A sort-of-insider’s view of contemporary Iran, which views itself as David against the American Goliath.
London-bred and used to British insularity, fluent enough in Farsi to pass as a native unadulterated by Western contact, the grandson of an ayatollah and son of an Iranian diplomat, New Yorker contributor Majd confesses to a frisson of nationalistic pride after the Iranian revolution of 1979, when the nation captured international headlines and for once became recognizable, even as it “ushered in an era of successful but much-feared Islamic fundamentalism.” It is no small thing, he suggests, that in 30 years Iran has risen from backwater, tinhorn dictatorship to public enemy No. 1. Regardless of their politics, Iranians around the world take a not-so-secret pride in stymieing the efforts of the world’s self-proclaimed sole superpower, and other Muslims, think well of the Islamic Republic precisely because, by their lights, it stands up for them against American expansionist designs.
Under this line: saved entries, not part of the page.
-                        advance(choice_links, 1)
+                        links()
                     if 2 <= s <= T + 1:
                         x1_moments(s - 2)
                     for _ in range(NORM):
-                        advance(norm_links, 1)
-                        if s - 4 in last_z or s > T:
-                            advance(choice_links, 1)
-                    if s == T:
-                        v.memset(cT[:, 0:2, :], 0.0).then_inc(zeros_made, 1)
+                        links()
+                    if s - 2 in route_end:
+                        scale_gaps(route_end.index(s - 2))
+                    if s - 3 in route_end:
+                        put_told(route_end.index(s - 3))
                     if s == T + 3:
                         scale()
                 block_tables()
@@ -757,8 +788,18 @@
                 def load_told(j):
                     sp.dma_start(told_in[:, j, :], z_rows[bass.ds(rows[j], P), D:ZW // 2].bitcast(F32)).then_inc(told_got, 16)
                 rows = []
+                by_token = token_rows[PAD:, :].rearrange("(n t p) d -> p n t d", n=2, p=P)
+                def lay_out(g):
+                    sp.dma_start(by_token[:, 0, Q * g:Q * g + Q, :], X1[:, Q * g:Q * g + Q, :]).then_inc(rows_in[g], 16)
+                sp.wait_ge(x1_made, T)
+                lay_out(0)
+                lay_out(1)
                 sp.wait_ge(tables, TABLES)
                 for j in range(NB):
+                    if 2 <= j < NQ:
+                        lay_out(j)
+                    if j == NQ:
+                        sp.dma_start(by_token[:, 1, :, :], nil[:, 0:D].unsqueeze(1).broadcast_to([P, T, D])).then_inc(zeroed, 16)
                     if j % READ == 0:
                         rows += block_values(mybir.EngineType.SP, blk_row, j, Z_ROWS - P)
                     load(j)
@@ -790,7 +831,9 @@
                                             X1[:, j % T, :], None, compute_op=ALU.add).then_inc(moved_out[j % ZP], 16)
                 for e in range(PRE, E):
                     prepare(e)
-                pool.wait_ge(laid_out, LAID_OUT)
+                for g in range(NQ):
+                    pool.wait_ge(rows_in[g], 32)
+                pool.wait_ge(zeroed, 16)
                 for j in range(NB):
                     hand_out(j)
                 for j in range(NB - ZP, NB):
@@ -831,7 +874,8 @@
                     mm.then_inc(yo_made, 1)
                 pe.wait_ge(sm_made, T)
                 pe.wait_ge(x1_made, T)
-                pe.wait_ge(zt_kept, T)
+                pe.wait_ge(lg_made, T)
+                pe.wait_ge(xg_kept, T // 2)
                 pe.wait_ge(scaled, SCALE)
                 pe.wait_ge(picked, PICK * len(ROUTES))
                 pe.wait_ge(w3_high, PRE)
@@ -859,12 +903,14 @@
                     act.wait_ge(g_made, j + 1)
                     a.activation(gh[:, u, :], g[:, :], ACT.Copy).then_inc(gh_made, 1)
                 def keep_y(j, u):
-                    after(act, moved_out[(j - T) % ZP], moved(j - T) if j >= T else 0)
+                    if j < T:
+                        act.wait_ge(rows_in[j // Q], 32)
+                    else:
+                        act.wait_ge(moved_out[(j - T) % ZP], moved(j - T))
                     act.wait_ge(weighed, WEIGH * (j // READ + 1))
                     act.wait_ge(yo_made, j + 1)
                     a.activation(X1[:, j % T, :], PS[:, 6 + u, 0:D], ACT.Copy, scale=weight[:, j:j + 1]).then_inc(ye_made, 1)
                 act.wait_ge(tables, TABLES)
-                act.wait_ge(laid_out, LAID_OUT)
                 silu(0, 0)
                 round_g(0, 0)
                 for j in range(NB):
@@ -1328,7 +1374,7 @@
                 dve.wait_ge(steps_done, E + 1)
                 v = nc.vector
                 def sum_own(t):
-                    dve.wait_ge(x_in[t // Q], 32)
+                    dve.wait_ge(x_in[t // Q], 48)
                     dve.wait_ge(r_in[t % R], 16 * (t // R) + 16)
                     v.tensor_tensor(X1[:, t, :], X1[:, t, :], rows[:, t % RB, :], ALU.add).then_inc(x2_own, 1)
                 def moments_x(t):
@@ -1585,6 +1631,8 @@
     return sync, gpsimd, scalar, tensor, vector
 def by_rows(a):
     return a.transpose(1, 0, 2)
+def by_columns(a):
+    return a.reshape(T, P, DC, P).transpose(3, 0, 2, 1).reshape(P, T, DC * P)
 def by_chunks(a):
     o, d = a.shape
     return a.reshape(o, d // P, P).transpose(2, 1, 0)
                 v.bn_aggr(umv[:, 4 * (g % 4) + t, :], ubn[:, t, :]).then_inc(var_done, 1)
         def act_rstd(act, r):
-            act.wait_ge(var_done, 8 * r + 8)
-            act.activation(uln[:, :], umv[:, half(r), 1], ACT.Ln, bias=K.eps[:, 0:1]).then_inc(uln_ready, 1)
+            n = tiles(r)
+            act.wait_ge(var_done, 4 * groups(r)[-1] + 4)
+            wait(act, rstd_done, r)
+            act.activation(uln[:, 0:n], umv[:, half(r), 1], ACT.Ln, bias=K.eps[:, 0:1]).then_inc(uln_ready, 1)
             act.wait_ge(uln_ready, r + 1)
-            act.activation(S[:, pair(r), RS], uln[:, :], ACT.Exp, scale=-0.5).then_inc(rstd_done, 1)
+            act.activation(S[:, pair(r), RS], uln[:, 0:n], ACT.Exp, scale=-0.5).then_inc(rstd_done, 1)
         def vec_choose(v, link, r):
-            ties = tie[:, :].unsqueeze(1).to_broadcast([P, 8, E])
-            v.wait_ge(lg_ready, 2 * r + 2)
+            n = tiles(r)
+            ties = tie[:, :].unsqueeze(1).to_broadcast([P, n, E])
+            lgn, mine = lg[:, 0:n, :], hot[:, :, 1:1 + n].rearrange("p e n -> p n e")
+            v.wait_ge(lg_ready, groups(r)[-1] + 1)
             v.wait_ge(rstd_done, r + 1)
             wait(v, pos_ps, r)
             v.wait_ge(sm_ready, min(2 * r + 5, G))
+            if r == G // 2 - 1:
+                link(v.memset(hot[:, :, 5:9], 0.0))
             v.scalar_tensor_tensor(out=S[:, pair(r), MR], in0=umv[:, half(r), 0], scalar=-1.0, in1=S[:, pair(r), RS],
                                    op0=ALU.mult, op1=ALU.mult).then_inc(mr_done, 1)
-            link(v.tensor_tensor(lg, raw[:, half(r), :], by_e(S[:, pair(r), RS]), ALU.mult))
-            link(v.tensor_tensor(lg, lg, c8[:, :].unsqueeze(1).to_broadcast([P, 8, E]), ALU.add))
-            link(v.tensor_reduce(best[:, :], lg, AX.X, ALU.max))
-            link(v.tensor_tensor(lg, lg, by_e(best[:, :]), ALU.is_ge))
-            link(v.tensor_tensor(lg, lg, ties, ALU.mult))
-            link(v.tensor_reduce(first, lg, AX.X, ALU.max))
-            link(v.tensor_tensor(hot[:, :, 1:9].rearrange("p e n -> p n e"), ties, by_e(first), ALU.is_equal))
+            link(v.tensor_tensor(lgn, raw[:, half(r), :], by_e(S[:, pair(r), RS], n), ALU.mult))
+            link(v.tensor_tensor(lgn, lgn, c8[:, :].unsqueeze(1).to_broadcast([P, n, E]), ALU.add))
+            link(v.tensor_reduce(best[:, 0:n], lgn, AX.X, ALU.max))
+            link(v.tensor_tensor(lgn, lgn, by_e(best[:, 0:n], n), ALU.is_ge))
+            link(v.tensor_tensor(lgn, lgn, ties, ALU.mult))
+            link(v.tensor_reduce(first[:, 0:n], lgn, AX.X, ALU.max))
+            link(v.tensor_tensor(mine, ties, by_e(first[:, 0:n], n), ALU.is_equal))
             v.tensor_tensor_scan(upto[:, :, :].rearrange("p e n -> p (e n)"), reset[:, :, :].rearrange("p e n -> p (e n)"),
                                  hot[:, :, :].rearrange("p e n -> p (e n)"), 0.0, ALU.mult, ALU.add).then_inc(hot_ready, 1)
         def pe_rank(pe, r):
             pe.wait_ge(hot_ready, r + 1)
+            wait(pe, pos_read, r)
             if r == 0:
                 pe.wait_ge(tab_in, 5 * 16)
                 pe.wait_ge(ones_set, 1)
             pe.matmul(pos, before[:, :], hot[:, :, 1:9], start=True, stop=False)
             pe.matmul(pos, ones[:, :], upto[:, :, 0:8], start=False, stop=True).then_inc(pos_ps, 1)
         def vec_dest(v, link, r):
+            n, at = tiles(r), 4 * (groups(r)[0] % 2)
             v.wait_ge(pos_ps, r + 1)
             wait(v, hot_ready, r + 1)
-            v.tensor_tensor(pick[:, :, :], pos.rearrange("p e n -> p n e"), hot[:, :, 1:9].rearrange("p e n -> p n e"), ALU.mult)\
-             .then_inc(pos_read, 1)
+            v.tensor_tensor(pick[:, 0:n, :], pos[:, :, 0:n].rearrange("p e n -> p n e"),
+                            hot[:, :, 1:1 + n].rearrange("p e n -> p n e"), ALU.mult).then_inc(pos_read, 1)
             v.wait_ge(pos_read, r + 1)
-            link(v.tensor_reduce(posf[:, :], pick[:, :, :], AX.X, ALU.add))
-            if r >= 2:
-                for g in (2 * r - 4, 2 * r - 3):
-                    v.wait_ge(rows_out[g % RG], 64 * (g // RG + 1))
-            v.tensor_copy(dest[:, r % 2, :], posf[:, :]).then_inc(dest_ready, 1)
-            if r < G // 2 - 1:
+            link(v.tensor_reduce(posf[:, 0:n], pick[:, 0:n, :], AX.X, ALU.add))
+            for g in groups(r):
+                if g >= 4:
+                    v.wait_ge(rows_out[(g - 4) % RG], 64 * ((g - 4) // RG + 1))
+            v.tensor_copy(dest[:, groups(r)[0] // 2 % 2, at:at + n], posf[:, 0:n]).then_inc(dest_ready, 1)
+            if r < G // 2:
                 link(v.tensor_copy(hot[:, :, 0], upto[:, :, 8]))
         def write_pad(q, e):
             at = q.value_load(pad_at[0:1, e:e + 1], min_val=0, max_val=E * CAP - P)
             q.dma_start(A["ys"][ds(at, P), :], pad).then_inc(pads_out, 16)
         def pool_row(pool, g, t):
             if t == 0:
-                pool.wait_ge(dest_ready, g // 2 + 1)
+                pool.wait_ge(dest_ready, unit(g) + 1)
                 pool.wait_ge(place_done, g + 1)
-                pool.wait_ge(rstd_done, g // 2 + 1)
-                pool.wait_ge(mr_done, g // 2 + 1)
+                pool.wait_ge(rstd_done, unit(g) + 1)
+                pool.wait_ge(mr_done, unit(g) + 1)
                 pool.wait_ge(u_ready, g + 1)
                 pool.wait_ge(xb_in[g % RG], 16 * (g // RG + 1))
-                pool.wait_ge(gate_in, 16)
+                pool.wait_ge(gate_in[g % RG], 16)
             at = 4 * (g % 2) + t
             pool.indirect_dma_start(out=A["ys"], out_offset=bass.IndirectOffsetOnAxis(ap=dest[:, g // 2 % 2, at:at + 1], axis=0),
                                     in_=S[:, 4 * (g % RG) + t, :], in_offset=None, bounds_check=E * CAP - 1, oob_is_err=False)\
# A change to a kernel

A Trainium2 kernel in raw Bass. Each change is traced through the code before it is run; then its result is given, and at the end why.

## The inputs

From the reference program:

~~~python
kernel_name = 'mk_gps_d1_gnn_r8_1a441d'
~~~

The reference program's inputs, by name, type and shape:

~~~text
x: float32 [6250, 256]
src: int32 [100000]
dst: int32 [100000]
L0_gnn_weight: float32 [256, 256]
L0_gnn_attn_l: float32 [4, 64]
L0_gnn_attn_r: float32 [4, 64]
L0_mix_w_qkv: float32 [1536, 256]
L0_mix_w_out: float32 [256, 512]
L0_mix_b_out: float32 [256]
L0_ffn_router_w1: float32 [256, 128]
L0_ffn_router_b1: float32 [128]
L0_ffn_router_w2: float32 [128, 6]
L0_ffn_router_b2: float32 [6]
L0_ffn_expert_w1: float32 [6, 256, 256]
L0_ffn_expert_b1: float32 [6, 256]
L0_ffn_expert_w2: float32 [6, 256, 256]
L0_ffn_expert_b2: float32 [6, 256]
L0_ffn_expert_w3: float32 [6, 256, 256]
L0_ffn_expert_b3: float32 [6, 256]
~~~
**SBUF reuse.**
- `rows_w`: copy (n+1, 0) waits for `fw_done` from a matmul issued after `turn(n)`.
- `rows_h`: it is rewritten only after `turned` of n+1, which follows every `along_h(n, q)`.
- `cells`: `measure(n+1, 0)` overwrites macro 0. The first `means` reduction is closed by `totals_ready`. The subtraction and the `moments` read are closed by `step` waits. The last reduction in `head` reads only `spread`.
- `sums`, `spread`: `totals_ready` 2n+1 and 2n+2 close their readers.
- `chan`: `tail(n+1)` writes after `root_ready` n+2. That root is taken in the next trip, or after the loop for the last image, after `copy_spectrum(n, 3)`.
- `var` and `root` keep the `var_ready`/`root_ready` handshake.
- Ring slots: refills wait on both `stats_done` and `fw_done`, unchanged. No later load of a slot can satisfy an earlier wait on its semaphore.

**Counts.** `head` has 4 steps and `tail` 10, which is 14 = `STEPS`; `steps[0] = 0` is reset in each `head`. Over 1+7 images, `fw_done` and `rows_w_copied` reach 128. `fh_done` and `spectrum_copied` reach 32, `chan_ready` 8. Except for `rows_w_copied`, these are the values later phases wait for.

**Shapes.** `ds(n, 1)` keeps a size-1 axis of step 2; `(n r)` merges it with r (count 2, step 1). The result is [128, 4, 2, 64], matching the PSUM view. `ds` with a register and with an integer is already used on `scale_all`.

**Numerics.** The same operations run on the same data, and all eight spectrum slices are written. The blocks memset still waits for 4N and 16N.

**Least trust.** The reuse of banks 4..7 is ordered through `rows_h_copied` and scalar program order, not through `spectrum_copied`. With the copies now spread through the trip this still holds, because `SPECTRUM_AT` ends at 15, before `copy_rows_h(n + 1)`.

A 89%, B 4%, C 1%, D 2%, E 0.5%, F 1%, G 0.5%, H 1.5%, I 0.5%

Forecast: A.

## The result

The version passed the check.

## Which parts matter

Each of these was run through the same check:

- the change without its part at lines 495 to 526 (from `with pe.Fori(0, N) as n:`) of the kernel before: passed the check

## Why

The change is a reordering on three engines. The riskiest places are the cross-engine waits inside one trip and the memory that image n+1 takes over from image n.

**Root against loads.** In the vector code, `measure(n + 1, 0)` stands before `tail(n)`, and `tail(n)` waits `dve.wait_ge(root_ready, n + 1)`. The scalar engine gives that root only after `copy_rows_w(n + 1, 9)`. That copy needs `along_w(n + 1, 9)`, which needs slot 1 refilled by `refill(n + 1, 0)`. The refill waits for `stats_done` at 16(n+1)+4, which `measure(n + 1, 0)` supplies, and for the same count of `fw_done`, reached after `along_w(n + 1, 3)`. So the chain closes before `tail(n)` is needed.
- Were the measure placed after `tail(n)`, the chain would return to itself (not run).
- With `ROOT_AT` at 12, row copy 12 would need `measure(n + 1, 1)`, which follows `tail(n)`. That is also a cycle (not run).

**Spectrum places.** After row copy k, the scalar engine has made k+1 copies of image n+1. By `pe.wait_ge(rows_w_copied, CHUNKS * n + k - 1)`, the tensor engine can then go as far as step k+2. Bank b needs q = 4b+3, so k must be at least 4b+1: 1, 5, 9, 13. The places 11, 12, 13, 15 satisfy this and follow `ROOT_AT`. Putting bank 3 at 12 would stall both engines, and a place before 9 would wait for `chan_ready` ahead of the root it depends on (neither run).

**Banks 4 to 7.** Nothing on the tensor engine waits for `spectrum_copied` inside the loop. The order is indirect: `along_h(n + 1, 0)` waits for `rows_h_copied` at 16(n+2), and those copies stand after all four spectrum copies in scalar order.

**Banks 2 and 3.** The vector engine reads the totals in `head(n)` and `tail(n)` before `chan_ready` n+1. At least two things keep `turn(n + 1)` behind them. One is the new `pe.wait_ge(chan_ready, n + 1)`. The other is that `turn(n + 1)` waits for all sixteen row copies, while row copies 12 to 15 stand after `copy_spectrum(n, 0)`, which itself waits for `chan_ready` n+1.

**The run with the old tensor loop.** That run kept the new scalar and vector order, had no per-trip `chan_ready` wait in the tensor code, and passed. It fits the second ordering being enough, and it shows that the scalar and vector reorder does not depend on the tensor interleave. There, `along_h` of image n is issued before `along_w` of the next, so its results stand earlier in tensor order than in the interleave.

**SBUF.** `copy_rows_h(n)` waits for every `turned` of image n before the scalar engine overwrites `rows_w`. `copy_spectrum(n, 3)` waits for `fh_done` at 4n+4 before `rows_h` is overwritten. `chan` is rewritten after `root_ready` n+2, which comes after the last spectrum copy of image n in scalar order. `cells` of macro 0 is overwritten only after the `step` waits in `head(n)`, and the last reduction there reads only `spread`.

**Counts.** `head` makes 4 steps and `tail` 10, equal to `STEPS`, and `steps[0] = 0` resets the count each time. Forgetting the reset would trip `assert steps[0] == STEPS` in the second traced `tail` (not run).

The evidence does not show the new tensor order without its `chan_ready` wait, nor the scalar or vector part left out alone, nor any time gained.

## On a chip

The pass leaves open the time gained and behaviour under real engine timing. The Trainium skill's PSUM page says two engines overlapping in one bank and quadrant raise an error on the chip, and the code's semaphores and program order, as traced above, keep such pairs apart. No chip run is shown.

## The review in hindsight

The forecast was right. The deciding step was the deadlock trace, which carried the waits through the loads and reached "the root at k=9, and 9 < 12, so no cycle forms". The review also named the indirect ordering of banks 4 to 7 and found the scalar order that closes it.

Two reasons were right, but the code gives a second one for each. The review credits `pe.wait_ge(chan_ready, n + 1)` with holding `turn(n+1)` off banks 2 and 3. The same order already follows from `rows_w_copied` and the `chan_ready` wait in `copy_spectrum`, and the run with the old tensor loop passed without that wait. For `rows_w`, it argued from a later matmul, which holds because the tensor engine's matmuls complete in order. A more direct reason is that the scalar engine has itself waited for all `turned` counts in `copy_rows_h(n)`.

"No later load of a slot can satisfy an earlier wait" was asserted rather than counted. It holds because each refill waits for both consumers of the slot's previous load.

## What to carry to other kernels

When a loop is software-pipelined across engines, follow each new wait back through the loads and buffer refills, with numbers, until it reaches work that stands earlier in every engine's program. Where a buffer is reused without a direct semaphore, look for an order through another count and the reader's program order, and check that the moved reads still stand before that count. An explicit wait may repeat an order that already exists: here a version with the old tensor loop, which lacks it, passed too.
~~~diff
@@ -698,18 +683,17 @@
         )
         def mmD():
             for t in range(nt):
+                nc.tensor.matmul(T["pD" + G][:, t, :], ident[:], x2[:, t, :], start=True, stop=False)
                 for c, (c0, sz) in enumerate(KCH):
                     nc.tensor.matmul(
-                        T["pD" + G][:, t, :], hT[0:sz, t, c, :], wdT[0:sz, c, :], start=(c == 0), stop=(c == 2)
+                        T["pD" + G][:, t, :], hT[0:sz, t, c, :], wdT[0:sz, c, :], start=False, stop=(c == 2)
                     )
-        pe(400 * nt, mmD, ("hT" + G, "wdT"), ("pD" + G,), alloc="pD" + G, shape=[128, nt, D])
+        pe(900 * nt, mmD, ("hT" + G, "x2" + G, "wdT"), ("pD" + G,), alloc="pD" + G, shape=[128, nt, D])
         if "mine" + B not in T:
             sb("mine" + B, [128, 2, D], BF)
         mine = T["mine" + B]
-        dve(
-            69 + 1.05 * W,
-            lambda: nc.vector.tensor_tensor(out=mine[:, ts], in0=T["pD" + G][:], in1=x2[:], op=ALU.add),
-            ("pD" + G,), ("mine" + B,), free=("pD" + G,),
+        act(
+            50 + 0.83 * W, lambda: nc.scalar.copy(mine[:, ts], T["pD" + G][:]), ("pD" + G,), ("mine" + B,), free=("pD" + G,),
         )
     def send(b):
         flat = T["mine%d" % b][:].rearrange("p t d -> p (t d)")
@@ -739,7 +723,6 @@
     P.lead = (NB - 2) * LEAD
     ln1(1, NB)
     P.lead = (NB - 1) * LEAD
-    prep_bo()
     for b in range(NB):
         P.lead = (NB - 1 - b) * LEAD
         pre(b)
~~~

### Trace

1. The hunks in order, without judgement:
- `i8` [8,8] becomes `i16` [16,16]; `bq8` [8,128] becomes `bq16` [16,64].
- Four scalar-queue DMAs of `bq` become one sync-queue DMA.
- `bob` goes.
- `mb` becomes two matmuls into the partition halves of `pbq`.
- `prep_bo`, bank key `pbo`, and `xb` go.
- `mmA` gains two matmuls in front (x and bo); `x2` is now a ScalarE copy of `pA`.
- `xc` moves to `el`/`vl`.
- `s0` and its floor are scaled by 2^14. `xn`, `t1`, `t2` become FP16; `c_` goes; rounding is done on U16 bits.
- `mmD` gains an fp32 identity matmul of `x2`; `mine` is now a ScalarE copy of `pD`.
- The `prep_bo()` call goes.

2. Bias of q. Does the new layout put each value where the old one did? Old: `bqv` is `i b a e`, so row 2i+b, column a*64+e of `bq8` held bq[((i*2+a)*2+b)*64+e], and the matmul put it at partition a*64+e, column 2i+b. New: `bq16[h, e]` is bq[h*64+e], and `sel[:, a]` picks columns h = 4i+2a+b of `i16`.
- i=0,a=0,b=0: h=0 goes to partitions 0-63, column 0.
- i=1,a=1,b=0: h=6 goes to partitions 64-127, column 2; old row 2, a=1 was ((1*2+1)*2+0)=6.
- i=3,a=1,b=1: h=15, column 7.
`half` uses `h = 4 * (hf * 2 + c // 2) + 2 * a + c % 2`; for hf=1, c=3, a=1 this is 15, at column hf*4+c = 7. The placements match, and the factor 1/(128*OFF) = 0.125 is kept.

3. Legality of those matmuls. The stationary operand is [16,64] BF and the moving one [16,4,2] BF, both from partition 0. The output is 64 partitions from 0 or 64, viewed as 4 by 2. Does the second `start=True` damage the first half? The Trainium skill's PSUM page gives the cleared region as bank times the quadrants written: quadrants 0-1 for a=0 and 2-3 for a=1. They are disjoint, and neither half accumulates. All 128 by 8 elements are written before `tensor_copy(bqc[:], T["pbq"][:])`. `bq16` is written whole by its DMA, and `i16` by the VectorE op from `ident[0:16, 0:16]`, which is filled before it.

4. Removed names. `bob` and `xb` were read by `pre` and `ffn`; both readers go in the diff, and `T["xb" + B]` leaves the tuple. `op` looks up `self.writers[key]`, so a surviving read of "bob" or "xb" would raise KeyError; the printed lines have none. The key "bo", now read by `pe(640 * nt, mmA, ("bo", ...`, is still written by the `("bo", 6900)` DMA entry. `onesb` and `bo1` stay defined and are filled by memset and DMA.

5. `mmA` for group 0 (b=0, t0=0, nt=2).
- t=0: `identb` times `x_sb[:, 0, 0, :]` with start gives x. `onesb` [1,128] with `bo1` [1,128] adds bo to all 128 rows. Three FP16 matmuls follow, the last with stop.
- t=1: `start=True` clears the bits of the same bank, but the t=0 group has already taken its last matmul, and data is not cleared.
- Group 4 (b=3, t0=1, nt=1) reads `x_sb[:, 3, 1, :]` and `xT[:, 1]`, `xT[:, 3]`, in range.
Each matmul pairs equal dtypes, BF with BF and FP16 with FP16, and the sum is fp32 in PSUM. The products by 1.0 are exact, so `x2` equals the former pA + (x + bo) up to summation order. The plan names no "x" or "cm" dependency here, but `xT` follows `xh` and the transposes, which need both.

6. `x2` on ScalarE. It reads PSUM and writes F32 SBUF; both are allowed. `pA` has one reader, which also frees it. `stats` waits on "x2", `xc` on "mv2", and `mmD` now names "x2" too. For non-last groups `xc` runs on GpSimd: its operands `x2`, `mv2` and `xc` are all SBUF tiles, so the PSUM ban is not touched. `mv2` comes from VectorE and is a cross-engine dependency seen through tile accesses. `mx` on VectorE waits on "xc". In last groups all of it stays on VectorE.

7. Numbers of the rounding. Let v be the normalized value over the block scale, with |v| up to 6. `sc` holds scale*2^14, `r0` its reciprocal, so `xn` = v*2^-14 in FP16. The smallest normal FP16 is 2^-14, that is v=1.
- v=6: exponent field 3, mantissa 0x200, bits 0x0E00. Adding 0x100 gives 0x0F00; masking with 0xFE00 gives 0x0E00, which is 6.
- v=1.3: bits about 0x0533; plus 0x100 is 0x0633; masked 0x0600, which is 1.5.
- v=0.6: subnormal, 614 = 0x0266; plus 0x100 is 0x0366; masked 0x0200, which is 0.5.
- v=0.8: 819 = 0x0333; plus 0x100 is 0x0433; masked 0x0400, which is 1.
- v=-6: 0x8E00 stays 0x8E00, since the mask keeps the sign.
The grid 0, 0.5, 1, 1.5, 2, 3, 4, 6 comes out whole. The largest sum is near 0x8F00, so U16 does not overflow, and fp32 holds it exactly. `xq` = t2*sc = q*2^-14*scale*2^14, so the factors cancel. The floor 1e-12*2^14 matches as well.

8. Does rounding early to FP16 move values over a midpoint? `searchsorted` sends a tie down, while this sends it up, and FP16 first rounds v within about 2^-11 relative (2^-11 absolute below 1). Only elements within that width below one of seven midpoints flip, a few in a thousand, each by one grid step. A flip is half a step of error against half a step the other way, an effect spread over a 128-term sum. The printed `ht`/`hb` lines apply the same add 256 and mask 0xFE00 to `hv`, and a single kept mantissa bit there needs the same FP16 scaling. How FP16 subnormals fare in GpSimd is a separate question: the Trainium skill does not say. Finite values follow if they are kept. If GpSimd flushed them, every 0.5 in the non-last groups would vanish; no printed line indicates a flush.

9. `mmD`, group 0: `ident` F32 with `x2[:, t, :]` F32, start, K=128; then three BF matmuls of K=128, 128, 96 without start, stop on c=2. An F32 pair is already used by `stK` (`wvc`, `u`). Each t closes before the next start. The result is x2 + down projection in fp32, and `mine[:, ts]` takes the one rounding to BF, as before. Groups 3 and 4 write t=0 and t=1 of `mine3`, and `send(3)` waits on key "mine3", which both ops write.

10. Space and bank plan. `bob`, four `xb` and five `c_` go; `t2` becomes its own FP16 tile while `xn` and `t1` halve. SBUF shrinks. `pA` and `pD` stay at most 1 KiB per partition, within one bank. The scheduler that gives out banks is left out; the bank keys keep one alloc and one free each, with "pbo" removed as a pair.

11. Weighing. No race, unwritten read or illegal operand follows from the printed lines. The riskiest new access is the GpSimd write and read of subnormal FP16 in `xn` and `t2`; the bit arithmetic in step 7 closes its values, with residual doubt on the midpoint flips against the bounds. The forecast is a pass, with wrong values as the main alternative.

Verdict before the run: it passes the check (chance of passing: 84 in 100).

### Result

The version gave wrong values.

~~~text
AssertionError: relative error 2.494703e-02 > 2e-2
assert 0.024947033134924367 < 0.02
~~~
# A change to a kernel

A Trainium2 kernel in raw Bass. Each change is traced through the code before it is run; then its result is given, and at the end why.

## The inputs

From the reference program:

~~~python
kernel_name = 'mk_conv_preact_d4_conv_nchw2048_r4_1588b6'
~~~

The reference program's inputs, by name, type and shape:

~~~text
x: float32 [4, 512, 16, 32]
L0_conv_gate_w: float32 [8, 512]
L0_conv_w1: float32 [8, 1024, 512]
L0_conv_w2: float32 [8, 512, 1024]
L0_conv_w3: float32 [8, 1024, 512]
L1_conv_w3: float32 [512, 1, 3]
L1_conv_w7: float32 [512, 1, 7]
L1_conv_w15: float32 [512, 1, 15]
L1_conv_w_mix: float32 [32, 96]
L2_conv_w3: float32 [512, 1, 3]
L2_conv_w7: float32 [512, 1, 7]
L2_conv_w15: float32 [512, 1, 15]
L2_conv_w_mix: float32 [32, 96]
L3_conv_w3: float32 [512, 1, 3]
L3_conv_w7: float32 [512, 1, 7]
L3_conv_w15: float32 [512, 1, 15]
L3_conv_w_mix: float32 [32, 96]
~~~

President and international bad guy Mahmoud Ahmadinejad deserves much credit for this; though a Holocaust denier and of nutty affect, he offers Muslims “hope that they could guide their own destiny wherever they were.” Adds Majd, perhaps unhelpfully, most Muslims don’t know from the Holocaust, “and men like Ahmadinejad know it.” On another note, Iranians were famed for a couple of things before the radical-fundamentalist era, and in truth they “spend an awful lot of time pondering carpets and virtually no time thinking about cats.” Do Westerners have anything to fear from Iran? Probably not from Ahmadinejad, who lacks religious credentials but outmaneuvered the theocrats with his belief that the messiah is just around the corner—a view that many American politicians hold as well.
A useful addition to the literature surrounding a suddenly influential nation.